Source records:
***
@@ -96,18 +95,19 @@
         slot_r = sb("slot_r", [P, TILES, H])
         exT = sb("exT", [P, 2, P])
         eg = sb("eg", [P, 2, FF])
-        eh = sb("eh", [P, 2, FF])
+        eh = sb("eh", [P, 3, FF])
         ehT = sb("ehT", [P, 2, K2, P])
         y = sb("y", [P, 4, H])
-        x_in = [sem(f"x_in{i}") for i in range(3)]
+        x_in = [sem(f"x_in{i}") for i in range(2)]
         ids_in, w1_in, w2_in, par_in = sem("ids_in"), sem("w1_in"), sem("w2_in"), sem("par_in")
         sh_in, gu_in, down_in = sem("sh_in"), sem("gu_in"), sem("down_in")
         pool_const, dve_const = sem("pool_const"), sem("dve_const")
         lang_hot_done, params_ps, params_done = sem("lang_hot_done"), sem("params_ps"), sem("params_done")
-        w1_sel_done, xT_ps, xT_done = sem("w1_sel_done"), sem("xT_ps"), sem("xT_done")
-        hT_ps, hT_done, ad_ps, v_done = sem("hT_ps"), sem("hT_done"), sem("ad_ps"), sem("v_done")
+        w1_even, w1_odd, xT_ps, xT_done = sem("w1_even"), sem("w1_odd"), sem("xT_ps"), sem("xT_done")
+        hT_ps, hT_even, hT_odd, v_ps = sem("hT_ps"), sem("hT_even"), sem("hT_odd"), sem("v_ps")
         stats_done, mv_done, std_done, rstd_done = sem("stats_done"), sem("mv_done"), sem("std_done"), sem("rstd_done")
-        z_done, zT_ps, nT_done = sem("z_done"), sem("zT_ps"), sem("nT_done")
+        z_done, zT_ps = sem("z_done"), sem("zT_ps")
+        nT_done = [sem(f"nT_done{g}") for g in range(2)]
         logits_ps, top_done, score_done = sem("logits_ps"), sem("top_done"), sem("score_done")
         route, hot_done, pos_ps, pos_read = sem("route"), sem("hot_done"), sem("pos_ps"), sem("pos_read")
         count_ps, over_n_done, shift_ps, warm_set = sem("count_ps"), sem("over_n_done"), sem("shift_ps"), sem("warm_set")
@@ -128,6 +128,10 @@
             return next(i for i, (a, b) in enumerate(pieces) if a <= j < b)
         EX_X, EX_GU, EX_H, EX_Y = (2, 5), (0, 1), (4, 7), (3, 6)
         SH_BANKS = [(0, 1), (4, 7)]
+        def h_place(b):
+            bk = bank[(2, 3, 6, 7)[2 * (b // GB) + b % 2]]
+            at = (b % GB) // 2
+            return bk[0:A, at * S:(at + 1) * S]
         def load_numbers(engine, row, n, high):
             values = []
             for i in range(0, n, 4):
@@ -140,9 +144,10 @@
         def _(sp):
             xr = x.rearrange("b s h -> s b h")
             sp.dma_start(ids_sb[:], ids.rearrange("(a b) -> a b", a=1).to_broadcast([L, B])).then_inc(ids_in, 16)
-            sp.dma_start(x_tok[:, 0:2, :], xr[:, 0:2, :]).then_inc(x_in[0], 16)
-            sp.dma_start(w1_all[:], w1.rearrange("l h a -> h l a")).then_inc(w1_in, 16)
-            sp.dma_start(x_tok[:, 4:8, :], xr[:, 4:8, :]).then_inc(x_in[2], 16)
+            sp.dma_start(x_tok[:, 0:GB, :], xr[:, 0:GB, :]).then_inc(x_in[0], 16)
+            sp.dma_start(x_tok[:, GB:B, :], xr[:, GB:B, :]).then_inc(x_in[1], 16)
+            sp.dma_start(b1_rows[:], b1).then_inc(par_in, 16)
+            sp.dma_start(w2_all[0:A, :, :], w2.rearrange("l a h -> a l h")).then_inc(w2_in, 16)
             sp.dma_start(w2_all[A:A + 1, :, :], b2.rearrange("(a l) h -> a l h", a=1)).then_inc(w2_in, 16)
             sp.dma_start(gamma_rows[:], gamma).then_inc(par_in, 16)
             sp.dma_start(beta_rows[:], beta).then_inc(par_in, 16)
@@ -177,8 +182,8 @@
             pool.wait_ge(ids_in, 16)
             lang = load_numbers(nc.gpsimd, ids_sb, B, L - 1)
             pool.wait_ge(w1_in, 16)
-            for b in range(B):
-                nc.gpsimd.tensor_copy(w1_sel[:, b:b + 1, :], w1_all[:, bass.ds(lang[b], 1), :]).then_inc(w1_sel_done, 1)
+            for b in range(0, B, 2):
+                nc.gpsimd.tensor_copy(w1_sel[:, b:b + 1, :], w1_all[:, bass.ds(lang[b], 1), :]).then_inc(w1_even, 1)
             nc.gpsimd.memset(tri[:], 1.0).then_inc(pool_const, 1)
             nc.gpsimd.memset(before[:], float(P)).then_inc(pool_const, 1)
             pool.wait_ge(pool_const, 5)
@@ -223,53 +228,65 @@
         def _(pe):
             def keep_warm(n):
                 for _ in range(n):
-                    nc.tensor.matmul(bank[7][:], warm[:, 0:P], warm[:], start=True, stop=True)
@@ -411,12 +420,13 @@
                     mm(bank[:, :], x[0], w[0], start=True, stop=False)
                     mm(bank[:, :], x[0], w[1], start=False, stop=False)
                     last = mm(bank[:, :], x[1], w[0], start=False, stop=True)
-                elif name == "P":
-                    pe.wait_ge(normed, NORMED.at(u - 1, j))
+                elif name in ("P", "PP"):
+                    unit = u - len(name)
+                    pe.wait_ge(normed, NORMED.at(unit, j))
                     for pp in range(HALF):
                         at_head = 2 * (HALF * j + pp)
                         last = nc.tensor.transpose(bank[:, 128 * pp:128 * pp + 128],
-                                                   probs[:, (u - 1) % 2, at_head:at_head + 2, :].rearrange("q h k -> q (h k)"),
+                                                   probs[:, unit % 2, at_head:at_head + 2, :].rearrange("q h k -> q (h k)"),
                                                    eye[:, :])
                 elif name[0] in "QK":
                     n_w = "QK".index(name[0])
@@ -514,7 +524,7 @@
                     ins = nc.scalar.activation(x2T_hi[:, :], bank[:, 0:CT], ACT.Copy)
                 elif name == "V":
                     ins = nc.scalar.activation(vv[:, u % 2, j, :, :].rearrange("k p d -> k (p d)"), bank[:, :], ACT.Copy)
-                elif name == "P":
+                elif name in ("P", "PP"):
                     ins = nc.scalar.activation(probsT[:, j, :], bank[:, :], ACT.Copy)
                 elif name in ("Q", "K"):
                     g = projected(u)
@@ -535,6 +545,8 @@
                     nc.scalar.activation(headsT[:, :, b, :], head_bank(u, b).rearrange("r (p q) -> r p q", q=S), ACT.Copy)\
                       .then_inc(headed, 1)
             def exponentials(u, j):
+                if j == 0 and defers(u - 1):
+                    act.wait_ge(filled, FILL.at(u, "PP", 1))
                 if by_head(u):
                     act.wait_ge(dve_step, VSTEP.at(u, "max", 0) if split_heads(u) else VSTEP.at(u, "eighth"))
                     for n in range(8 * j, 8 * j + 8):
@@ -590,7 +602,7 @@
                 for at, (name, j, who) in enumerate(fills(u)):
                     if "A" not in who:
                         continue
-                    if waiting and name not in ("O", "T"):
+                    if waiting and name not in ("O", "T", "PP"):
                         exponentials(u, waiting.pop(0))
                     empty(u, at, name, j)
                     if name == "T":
***
Aim of the task: All records must be repeated exactly, with none skipped.

Task output:
@@ -96,18 +95,19 @@
         slot_r = sb("slot_r", [P, TILES, H])
         exT = sb("exT", [P, 2, P])
         eg = sb("eg", [P, 2, FF])
-        eh = sb("eh", [P, 2, FF])
+        eh = sb("eh", [P, 3, FF])
         ehT = sb("ehT", [P, 2, K2, P])
         y = sb("y", [P, 4, H])
-        x_in = [sem(f"x_in{i}") for i in range(3)]
+        x_in = [sem(f"x_in{i}") for i in range(2)]
         ids_in, w1_in, w2_in, par_in = sem("ids_in"), sem("w1_in"), sem("w2_in"), sem("par_in")
         sh_in, gu_in, down_in = sem("sh_in"), sem("gu_in"), sem("down_in")
         pool_const, dve_const = sem("pool_const"), sem("dve_const")
         lang_hot_done, params_ps, params_done = sem("lang_hot_done"), sem("params_ps"), sem("params_done")
-        w1_sel_done, xT_ps, xT_done = sem("w1_sel_done"), sem("xT_ps"), sem("xT_done")
-        hT_ps, hT_done, ad_ps, v_done = sem("hT_ps"), sem("hT_done"), sem("ad_ps"), sem("v_done")
+        w1_even, w1_odd, xT_ps, xT_done = sem("w1_even"), sem("w1_odd"), sem("xT_ps"), sem("xT_done")
+        hT_ps, hT_even, hT_odd, v_ps = sem("hT_ps"), sem("hT_even"), sem("hT_odd"), sem("v_ps")
         stats_done, mv_done, std_done, rstd_done = sem("stats_done"), sem("mv_done"), sem("std_done"), sem("rstd_done")
-        z_done, zT_ps, nT_done = sem("z_done"), sem("zT_ps"), sem("nT_done")
+        z_done, zT_ps = sem("z_done"), sem("zT_ps")
+        nT_done = [sem(f"nT_done{g}") for g in range(2)]
         logits_ps, top_done, score_done = sem("logits_ps"), sem("top_done"), sem("score_done")
         route, hot_done, pos_ps, pos_read = sem("route"), sem("hot_done"), sem("pos_ps"), sem("pos_read")
         count_ps, over_n_done, shift_ps, warm_set = sem("count_ps"), sem("over_n_done"), sem("shift_ps"), sem("warm_set")
@@ -128,6 +128,10 @@
             return next(i for i, (a, b) in enumerate(pieces) if a <= j < b)
         EX_X, EX_GU, EX_H, EX_Y = (2, 5), (0, 1), (4, 7), (3, 6)
         SH_BANKS = [(0, 1), (4, 7)]
+        def h_place(b):
+            bk = bank[(2, 3, 6, 7)[2 * (b // GB) + b % 2]]
+            at = (b % GB) // 2
+            return bk[0:A, at * S:(at + 1) * S]
         def load_numbers(engine, row, n, high):
             values = []
             for i in range(0, n, 4):
@@ -140,9 +144,10 @@
         def _(sp):
             xr = x.rearrange("b s h -> s b h")
             sp.dma_start(ids_sb[:], ids.rearrange("(a b) -> a b", a=1).to_broadcast([L, B])).then_inc(ids_in, 16)
-            sp.dma_start(x_tok[:, 0:2, :], xr[:, 0:2, :]).then_inc(x_in[0], 16)
-            sp.dma_start(w1_all[:], w1.rearrange("l h a -> h l a")).then_inc(w1_in, 16)
-            sp.dma_start(x_tok[:, 4:8, :], xr[:, 4:8, :]).then_inc(x_in[2], 16)
+            sp.dma_start(x_tok[:, 0:GB, :], xr[:, 0:GB, :]).then_inc(x_in[0], 16)
+            sp.dma_start(x_tok[:, GB:B, :], xr[:, GB:B, :]).then_inc(x_in[1], 16)
+            sp.dma_start(b1_rows[:], b1).then_inc(par_in, 16)
+            sp.dma_start(w2_all[0:A, :, :], w2.rearrange("l a h -> a l h")).then_inc(w2_in, 16)
             sp.dma_start(w2_all[A:A + 1, :, :], b2.rearrange("(a l) h -> a l h", a=1)).then_inc(w2_in, 16)
             sp.dma_start(gamma_rows[:], gamma).then_inc(par_in, 16)
             sp.dma_start(beta_rows[:], beta).then_inc(par_in, 16)
@@ -177,8 +182,8 @@
             pool.wait_ge(ids_in, 16)
             lang = load_numbers(nc.gpsimd, ids_sb, B, L - 1)
             pool.wait_ge(w1_in, 16)
-            for b in range(B):
-                nc.gpsimd.tensor_copy(w1_sel[:, b:b + 1, :], w1_all[:, bass.ds(lang[b], 1), :]).then_inc(w1_sel_done, 1)
+            for b in range(0, B, 2):
+                nc.gpsimd.tensor_copy(w1_sel[:, b:b + 1, :], w1_all[:, bass.ds(lang[b], 1), :]).then_inc(w1_even, 1)
             nc.gpsimd.memset(tri[:], 1.0).then_inc(pool_const, 1)
             nc.gpsimd.memset(before[:], float(P)).then_inc(pool_const, 1)
             pool.wait_ge(pool_const, 5)
@@ -223,53 +228,65 @@
         def _(pe):
             def keep_warm(n):
                 for _ in range(n):
-                    nc.tensor.matmul(bank[7][:], warm[:, 0:P], warm[:], start=True, stop=True)
@@ -411,12 +420,13 @@
                     mm(bank[:, :], x[0], w[0], start=True, stop=False)
                     mm(bank[:, :], x[0], w[1], start=False, stop=False)
                     last = mm(bank[:, :], x[1], w[0], start=False, stop=True)
-                elif name == "P":
-                    pe.wait_ge(normed, NORMED.at(u - 1, j))
+                elif name in ("P", "PP"):
+                    unit = u - len(name)
+                    pe.wait_ge(normed, NORMED.at(unit, j))
                     for pp in range(HALF):
                         at_head = 2 * (HALF * j + pp)
                         last = nc.tensor.transpose(bank[:, 128 * pp:128 * pp + 128],
-                                                   probs[:, (u - 1) % 2, at_head:at_head + 2, :].rearrange("q h k -> q (h k)"),
+                                                   probs[:, unit % 2, at_head:at_head + 2, :].rearrange("q h k -> q (h k)"),
                                                    eye[:, :])
                 elif name[0] in "QK":
                     n_w = "QK".index(name[0])
@@ -514,7 +524,7 @@
                     ins = nc.scalar.activation(x2T_hi[:, :], bank[:, 0:CT], ACT.Copy)
                 elif name == "V":
                     ins = nc.scalar.activation(vv[:, u % 2, j, :, :].rearrange("k p d -> k (p d)"), bank[:, :], ACT.Copy)
-                elif name == "P":
+                elif name in ("P", "PP"):
                     ins = nc.scalar.activation(probsT[:, j, :], bank[:, :], ACT.Copy)
                 elif name in ("Q", "K"):
                     g = projected(u)
@@ -535,6 +545,8 @@
                     nc.scalar.activation(headsT[:, :, b, :], head_bank(u, b).rearrange("r (p q) -> r p q", q=S), ACT.Copy)\
                       .then_inc(headed, 1)
             def exponentials(u, j):
+                if j == 0 and defers(u - 1):
+                    act.wait_ge(filled, FILL.at(u, "PP", 1))
                 if by_head(u):
                     act.wait_ge(dve_step, VSTEP.at(u, "max", 0) if split_heads(u) else VSTEP.at(u, "eighth"))
                     for n in range(8 * j, 8 * j + 8):
@@ -590,7 +602,7 @@
                 for at, (name, j, who) in enumerate(fills(u)):
                     if "A" not in who:
                         continue
-                    if waiting and name not in ("O", "T"):
+                    if waiting and name not in ("O", "T", "PP"):
                         exponentials(u, waiting.pop(0))
                     empty(u, at, name, j)
                     if name == "T":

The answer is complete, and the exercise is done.